Le 14 avril dernier, le Mundaneum accueillait une conférence de Louis de Diesbach, organisée en collaboration avec UCLouvain Culture et le Club de la Presse. Intitulée « Faussaires algorithmiques », du nom de son essai paru le 3 avril, cette rencontre a rassemblé un public venu interroger la place de l’intelligence artificielle dans nos pratiques culturelles, professionnelles et sociétales.

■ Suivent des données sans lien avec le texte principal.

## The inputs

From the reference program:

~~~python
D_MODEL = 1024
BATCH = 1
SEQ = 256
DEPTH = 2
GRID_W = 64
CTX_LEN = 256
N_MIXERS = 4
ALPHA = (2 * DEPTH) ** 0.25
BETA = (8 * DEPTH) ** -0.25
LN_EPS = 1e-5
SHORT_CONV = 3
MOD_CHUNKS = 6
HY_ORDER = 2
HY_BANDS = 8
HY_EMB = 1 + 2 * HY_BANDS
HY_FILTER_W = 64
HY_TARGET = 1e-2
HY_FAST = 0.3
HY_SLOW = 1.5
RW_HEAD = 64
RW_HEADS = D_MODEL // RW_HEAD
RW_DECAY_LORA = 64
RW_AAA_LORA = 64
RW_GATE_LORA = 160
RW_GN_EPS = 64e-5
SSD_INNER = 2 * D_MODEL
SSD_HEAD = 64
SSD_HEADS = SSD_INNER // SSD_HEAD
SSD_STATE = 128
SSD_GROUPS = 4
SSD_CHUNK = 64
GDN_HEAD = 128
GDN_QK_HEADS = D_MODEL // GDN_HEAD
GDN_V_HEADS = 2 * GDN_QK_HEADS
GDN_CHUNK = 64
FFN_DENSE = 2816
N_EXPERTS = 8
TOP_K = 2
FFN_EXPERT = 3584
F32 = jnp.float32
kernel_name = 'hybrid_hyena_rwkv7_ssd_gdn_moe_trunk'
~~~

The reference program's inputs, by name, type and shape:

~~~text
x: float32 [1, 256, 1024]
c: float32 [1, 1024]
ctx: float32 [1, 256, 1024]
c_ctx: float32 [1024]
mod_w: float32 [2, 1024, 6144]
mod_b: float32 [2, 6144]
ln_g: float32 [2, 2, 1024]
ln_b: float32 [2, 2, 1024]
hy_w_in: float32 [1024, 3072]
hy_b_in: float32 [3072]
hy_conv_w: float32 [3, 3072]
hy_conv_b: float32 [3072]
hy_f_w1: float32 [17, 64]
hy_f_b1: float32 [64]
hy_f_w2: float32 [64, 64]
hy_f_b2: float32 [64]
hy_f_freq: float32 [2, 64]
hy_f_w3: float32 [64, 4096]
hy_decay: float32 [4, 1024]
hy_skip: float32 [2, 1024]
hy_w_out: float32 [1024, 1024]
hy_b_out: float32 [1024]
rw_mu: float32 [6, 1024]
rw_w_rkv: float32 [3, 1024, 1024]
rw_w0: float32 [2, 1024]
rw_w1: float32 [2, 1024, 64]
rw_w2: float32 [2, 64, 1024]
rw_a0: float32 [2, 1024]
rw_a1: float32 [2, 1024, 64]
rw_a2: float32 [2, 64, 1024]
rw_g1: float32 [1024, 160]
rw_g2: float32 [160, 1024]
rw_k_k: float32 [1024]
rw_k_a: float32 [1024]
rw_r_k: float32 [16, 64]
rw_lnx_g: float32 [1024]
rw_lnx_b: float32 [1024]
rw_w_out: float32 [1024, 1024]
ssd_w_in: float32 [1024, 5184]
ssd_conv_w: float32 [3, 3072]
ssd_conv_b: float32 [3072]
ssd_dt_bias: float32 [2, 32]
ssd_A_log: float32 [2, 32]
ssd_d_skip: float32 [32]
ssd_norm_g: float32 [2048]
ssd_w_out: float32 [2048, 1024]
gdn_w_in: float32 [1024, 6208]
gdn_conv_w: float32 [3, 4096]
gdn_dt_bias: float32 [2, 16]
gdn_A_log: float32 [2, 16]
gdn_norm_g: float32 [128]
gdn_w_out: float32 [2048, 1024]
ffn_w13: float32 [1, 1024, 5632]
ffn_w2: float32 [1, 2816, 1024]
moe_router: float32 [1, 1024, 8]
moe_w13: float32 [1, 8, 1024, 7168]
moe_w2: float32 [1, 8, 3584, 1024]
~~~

Au-delà des oppositions simplistes

Dès l’ouverture, Louis de Diesbach invite à dépasser les discours polarisés. L’intelligence artificielle ne peut être réduite à un simple outil « bon » ou « mauvais ». 
Cette nécessité de nuance se retrouve dans les perceptions du monde artistique : une minorité se positionne clairement pour ou contre l’IA, tandis qu’une majorité doute encore. Et ce doute, loin d’être un frein, est présenté comme essentiel.

Repenser la valeur du « moyen » et le sens de la délégation

L’IA se distingue par sa capacité à produire efficacement du contenu standardisé, ce qui interroge directement la place de l’humain. À force d’être exposés à des productions « moyennes », nous risquons de devenir moins sensibles à des formes plus singulières, exigeantes ou créatives. Pourtant, c’est précisément dans ces espaces — là où « être moyen ne suffit pas » — que l’humain conserve toute sa valeur, notamment dans la relation, la créativité et la recherche de sens.

Cela amène une question centrale : pourquoi et que choisissons-nous de déléguer aux machines ? Louis de Diesbach pointe un paradoxe : alors que l’on imaginait automatiser les tâches pour se consacrer à la création, l’IA tend aujourd’hui à créer à notre place… pendant que nous nous chargeons du reste.

Refuser d’être des « faussaires algorithmiques », c’est donc faire des choix conscients dans l’usage de ces technologies.